Monday, Sep. 21, 1981

God and Mammon in Chicago

By Alexander L. Taylor III

Cardinal Cody's finances are under investigation

John Cardinal Cody, 73, has aroused passionate reactions ever since he was appointed Archbishop of Chicago in 1965. His detractors found him cold, arrogant and aloof, given to acting arbitrarily without consulting lower church officials. His supporters praised his generally strong record on civil rights and his relatively efficient administration of the nation's largest Roman Catholic archdiocese (2.4 million members).

But friends and foes alike were shocked by allegations last week that Cody diverted up to $1 million in tax-free church funds to enrich a longtime friend, Helen Dolan Wilson, 74. The Chicago Sun-Times, which had been investigating Cody's financial affairs for 18 months, splashed its findings across six pages. The newspaper reported, accurately, that a U.S. grand jury is investigating the charges. It is the first time that a church official of Cody's rank has ever been the subject of a federal investigation. "This is the biggest thing since the Chicago fire," said a local lawyer. Cody promised to respond "when all of the allegations, false and otherwise, have been made and clarified." He added: "When one is falsely accused, one wonders what is the reason."

No one around Cody was denying that he and Wilson have been close friends for decades. The two grew up together in the same Irish Catholic neighborhood in St. Louis. Wilson's father married Cody's aunt in 1913, and they have described themselves as "cousins." Cody had helped Wilson obtain a clerical job in the St. Louis Archdiocese that she held for 25 years. She was a prominent guest at religious ceremonies in which Cody participated. She accompanied him to Rome for his 1967 induction into the College of Cardinals.

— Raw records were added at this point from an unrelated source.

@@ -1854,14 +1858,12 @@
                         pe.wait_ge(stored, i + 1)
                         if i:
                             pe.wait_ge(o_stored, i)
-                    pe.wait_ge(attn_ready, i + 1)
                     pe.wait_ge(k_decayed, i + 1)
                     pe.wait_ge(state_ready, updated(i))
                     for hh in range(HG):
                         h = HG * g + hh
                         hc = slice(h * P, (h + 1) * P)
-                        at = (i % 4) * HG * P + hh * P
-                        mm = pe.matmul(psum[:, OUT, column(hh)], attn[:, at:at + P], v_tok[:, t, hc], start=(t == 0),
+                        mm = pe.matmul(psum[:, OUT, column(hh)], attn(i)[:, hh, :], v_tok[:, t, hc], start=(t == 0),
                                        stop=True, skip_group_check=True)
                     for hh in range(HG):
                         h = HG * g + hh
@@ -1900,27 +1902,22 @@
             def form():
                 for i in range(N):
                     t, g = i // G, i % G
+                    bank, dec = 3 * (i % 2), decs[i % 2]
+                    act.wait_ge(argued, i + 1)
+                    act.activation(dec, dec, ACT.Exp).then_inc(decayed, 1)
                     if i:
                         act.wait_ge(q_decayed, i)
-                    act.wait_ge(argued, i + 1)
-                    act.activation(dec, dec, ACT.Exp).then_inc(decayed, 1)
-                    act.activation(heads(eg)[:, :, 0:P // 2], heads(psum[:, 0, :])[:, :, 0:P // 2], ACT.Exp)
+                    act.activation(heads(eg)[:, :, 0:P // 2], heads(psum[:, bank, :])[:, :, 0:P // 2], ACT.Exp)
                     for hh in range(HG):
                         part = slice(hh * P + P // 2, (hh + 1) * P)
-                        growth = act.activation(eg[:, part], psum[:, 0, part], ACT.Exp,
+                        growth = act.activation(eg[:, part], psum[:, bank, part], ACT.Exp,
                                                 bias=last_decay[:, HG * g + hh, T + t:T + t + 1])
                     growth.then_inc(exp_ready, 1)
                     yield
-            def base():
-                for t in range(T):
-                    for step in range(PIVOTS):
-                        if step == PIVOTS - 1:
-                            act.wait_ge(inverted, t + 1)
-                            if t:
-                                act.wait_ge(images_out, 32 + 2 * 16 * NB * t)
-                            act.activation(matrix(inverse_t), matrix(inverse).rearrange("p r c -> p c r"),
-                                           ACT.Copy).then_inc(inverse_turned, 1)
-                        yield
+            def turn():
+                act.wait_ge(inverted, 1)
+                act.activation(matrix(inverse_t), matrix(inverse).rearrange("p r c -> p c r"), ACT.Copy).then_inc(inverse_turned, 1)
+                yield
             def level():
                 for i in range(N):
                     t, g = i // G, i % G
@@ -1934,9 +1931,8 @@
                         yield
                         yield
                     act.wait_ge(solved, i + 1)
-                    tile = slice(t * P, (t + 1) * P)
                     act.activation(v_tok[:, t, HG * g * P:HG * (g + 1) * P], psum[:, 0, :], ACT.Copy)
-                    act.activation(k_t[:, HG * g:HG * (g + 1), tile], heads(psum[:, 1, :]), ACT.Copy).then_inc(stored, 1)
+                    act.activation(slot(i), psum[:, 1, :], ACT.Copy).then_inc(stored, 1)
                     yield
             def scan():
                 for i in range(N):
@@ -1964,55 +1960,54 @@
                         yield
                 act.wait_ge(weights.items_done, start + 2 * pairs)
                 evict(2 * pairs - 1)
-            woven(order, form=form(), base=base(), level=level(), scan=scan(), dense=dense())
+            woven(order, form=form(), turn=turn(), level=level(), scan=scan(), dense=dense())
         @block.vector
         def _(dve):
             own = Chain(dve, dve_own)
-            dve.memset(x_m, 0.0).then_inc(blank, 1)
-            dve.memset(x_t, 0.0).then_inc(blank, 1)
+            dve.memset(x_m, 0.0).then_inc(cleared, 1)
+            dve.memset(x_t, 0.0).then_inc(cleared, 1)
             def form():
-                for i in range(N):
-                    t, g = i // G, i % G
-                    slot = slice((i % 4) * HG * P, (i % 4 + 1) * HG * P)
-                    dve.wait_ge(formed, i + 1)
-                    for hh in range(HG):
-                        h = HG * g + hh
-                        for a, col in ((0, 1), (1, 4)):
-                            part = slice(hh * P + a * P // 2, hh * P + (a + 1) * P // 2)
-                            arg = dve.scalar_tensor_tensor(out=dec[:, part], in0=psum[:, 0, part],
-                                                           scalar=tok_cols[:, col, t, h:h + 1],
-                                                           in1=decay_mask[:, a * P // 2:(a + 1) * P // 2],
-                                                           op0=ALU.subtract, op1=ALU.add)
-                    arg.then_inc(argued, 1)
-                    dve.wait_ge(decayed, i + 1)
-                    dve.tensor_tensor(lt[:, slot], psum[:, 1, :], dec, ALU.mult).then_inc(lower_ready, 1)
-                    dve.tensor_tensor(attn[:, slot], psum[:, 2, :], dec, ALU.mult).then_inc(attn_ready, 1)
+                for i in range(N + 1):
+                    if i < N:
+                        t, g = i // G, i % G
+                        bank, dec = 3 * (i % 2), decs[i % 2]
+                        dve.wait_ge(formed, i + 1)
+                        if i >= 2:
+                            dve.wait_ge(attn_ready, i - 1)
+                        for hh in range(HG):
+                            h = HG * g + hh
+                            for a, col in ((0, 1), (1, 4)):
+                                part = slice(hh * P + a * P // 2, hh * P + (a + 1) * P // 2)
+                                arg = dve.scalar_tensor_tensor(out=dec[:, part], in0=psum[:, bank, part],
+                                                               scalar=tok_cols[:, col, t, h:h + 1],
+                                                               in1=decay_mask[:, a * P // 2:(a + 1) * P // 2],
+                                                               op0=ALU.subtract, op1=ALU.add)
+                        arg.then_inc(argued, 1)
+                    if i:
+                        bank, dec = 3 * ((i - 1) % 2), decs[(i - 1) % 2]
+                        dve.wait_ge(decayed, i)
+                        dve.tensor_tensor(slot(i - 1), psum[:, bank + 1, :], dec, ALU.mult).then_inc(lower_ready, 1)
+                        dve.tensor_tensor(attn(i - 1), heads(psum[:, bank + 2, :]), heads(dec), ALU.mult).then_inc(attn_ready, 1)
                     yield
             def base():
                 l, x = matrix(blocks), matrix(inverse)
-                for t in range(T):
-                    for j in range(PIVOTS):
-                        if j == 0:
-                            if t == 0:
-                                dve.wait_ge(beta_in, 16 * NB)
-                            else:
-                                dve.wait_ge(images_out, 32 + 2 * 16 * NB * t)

According to the Sun-Times, Wilson has been able to accumulate a personal fortune of $1 million despite her small salary and modest family circumstances. She was awarded only $50 a month in child support and $1 a month in alimony when she divorced her husband in 1939. Her work at the St. Louis Archdiocese, though secure, paid little, and her pension is less than $1,500 a year. Yet Wilson allegedly indulged a taste for furs and designer clothes and held an expensive country-club membership. In 1970 she built a $100,000 home in Boca Raton, Fla., since sold. The Cardinal is said to have paid Wilson a secret church salary of up to $11,500 during a six-year period from 1969 to 1975 when she leased and furnished a luxury apartment on Chicago's Gold Coast. She now divides her time between a $61,000 condominium in Boca Raton and a $500-a-month apartment in St. Louis. Informed of the newspaper's charges against her last week, Wilson called them "a vicious joke."

While Wilson was amassing her wealth, the Sun-Times said, Cody controlled two church accounts containing more than $1 million. The money was supposed to be used for donations to bishops and priests for official visits to Chicago and to pay his household expenses. The accounts were never audited by the church because they were intended for use at Cody's discretion. Cody is reported by the Sun-Times to have told associates that he paid for the Boca Raton home out of personal funds saved up over the years.

Cody himself lives unostentatiously. Though his friendship with Wilson is common knowledge in ecclesiastical circles, Cody told a Chicago columnist in 1973: "I simply don't have the time to have what you'd call a best friend or a close friend . . . In my position as a religious leader, there is no need for any best friends. Everyone is my friend."

Eugene Kennedy, a Loyola University psychologist and former Chicago priest, describes Cody as "an old-fashioned prelate who had teethed on a ring of ambition. He climbed to the top of the largest Catholic diocese in the country just as its foundations began to swell and crack from the pressure of change." Cody went to Chicago from New Orleans, where he was known as a liberal archbishop for boldly integrating its parochial schools. But his reputation soured in the 1970s, especially when he closed four inner-city Chicago schools for economy reasons at the same time he spent $4 million for an elaborate closed-circuit church television network. He has resisted a Vatican encouraged trend to give priests and parishioners more say in diocesan affairs.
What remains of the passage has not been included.